Auf der Selenium-Webseite [Selenium Homepage, 2010] wird empfohlen, das Teilprodukt Selenium IDE als Einstiegspunkt für Selenium zu verwenden. Die Selenium IDE ist ein Firefox-Plug-in, das die Interaktionen des Benutzers mit der aktiven Webseite in verschiedenen Dialekten z.B. als JUnit-Source-Code aufzeichnet. Dieser Source-Code kann als Basis für einen JUnit-Test verwendet werden. Dieser Weg führt auf lange Sicht jedoch in eine Sackgasse. Schauen wir uns dazu das vorherige Beispiel der Login-Seite auf Basis der Selenium IDE an.
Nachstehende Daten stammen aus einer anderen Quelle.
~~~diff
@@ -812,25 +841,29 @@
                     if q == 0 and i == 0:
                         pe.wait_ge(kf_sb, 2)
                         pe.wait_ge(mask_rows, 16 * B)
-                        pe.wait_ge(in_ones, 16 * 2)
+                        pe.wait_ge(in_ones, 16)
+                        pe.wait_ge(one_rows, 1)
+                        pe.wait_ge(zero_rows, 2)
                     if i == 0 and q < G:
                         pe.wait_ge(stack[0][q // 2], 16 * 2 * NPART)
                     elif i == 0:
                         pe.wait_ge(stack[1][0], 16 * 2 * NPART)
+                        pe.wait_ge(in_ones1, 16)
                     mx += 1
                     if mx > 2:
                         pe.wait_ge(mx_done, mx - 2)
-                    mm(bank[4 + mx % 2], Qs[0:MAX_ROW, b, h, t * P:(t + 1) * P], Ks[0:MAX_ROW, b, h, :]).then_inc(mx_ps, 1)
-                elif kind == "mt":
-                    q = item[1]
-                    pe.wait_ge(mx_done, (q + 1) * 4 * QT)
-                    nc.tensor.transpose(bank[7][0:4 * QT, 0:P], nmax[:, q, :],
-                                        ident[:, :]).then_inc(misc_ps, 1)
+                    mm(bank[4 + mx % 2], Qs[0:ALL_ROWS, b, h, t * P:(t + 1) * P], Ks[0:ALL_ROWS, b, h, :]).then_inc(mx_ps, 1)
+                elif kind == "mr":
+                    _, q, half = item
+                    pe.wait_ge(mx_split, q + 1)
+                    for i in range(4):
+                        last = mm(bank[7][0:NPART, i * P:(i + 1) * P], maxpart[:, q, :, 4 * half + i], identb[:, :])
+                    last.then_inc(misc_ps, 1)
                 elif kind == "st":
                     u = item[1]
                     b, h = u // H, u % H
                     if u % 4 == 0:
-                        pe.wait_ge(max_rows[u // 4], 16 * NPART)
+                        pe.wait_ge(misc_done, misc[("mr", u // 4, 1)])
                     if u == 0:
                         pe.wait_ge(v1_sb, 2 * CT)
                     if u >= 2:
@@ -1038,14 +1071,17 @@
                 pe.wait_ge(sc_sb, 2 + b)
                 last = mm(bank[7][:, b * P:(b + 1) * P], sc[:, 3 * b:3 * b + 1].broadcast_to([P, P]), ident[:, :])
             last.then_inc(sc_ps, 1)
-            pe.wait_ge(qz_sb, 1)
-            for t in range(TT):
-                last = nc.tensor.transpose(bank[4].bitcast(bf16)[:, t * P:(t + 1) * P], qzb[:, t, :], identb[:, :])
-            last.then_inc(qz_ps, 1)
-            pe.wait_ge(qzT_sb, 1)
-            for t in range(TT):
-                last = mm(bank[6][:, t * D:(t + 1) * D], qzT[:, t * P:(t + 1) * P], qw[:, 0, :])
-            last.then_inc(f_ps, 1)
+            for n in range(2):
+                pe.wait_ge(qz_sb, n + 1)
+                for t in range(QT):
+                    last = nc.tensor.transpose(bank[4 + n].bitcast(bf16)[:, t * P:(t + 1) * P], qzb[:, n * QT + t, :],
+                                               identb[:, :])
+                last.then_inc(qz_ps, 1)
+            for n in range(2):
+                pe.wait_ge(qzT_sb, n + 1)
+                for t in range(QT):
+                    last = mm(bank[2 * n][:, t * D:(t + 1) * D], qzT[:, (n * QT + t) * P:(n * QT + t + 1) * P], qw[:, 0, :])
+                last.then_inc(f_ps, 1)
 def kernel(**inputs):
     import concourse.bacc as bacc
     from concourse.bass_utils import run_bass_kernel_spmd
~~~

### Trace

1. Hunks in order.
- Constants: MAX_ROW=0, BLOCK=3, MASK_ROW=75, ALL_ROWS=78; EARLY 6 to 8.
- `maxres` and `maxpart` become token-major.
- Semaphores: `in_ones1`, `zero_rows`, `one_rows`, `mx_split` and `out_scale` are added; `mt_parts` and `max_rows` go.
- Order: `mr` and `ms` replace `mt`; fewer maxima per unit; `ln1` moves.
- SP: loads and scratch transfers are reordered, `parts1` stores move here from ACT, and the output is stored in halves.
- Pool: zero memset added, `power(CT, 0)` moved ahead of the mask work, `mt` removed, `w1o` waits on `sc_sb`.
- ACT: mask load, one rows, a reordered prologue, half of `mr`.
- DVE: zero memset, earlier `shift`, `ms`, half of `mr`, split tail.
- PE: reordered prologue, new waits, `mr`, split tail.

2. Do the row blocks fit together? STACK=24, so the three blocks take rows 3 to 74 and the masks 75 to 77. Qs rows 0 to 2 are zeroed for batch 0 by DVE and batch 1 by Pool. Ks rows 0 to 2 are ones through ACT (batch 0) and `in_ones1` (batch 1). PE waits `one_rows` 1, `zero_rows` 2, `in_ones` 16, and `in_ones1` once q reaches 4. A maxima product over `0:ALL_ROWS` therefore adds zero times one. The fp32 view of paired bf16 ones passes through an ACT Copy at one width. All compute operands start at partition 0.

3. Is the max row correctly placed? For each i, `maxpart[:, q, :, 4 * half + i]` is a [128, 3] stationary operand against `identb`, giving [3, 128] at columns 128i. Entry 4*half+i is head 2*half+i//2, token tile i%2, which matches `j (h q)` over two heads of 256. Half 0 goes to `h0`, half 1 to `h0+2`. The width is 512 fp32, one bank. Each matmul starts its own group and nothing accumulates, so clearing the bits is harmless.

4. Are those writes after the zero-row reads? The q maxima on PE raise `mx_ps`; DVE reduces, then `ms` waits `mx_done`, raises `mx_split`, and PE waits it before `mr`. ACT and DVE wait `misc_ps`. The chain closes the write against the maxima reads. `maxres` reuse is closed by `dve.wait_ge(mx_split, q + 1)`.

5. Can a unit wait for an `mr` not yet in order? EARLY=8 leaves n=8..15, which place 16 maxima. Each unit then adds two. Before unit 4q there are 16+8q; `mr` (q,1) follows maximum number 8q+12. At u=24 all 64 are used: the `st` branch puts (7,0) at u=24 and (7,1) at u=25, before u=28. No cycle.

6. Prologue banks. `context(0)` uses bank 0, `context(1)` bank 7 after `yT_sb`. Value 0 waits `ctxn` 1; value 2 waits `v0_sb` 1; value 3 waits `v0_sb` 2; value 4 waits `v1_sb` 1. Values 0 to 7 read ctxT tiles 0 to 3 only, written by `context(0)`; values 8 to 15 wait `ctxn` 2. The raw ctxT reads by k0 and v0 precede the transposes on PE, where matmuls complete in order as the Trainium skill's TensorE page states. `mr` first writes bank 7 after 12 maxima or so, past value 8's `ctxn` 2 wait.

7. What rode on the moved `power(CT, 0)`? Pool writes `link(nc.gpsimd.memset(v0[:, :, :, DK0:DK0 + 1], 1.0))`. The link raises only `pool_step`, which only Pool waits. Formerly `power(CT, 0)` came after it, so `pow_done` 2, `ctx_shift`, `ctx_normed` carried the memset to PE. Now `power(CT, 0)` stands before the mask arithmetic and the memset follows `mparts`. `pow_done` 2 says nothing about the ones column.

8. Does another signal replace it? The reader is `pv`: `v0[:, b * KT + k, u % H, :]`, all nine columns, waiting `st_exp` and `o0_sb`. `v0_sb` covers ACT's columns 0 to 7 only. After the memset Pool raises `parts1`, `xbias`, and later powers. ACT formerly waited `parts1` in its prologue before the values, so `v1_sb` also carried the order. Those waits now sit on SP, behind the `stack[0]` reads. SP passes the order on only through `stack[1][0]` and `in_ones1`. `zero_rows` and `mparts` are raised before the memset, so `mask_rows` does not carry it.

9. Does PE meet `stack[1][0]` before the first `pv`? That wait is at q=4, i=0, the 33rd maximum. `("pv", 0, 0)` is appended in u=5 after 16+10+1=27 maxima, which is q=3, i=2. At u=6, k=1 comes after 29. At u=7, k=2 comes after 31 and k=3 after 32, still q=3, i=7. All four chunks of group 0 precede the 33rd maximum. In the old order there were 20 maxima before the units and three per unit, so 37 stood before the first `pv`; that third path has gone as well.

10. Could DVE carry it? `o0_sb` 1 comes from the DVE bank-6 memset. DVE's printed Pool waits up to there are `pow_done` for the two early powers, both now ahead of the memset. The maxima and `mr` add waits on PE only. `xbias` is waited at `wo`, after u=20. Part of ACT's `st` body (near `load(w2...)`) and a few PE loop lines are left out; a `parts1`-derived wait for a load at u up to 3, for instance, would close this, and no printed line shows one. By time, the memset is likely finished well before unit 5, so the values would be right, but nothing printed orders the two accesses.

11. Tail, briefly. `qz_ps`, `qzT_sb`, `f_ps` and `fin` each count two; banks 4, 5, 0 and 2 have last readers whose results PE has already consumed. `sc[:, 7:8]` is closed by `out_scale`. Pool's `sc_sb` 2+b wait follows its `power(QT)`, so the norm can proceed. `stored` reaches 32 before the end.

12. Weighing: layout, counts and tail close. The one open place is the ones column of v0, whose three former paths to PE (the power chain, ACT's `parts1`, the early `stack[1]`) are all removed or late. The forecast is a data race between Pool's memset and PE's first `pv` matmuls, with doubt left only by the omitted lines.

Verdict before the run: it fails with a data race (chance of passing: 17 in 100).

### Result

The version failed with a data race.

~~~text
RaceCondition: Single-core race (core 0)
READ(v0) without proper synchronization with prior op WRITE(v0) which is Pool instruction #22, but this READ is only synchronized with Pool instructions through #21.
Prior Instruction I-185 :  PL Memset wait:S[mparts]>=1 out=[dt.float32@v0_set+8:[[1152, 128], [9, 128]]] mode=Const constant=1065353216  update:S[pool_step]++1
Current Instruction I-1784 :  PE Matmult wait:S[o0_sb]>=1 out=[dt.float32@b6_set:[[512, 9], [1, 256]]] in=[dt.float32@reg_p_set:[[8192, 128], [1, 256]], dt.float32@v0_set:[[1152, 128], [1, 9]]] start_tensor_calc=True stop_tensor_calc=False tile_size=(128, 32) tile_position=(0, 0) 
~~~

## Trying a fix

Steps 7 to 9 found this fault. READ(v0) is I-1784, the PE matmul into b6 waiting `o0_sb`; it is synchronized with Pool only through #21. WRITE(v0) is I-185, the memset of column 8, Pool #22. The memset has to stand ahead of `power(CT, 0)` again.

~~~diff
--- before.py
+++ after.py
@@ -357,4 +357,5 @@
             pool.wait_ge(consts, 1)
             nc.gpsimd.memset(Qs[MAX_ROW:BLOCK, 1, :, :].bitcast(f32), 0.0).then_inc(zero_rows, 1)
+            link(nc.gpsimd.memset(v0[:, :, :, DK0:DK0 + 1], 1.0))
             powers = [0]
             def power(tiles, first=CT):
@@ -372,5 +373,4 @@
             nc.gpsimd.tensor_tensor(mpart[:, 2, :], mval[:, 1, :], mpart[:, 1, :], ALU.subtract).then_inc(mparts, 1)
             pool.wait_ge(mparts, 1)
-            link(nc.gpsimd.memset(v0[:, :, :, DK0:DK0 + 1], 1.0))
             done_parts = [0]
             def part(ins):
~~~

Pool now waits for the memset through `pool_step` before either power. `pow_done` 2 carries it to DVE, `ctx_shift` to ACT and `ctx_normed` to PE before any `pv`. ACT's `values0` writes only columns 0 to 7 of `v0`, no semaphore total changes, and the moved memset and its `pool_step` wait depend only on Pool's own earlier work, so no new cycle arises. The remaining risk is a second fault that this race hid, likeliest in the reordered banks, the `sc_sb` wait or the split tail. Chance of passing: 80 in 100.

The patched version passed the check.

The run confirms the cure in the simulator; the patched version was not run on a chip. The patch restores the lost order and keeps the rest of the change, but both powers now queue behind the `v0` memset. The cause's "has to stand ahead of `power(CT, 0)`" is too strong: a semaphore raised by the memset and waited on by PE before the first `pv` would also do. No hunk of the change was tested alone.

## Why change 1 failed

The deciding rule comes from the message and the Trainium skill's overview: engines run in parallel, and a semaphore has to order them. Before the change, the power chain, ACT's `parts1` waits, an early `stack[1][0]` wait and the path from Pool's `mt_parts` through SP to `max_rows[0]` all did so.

Die Aufzeichnung über die Selenium IDE erzeugt folgenden Source-Code:
Beispiel 3.14. Test-Aufzeichnung mit Selenium IDE
// In das Feld mit der ID userId wird der Wert ‚Homer‘ eingetragen. selenium.type("userId", "Homer"); // In das Feld mit der ID passwordId wird der Wert ‚Duff‘ eingetragen. selenium.type("passwordId", "Duff"); // Die Komponente mit der ID loginId wird gedrückt. selenium.click("loginId"); // Warten auf das Laden der neuen Seite mit einem Timeout von 30.000ms. selenium.waitForPageToLoad("30000");
Auf den ersten Blick sieht das Ergebnis ähnlich zu dem bereits
geschriebenen Test aus. Als erstes fällt auf, dass in dem Test direkt die
Locatoren der Komponenten (z.B. userId
) verwendet
werden. Das ist für sich alleine betrachtet unproblematisch. Was passiert
allerdings, wenn zahlreiche Tests implementiert wurden? In dem Fall werden
viele Locatoren in vielen Tests dupliziert, was große Probleme verursachen
kann, wenn es Änderungen an der Webseite gibt. Die Locatoren werden
innerhalb der JUnit-Tests als Strings angegeben, wobei das Refactoring von
Texten in Java nur über „Suchen & Ersetzen“ möglich ist. Dieses
Vorgehen birgt jedoch ein erhebliches Fehlerpotential. Das Naheliegende
ist in dieser Situation die Verwendung von Konstanten: Anstatt die
Locatoren direkt zu verwenden, wird für jeden Locator eine Konstante
eingefügt. Das umgeht das Problem, allerdings steigt dadurch der manuelle
Aufwand bei der Verwendung der Selenium IDE.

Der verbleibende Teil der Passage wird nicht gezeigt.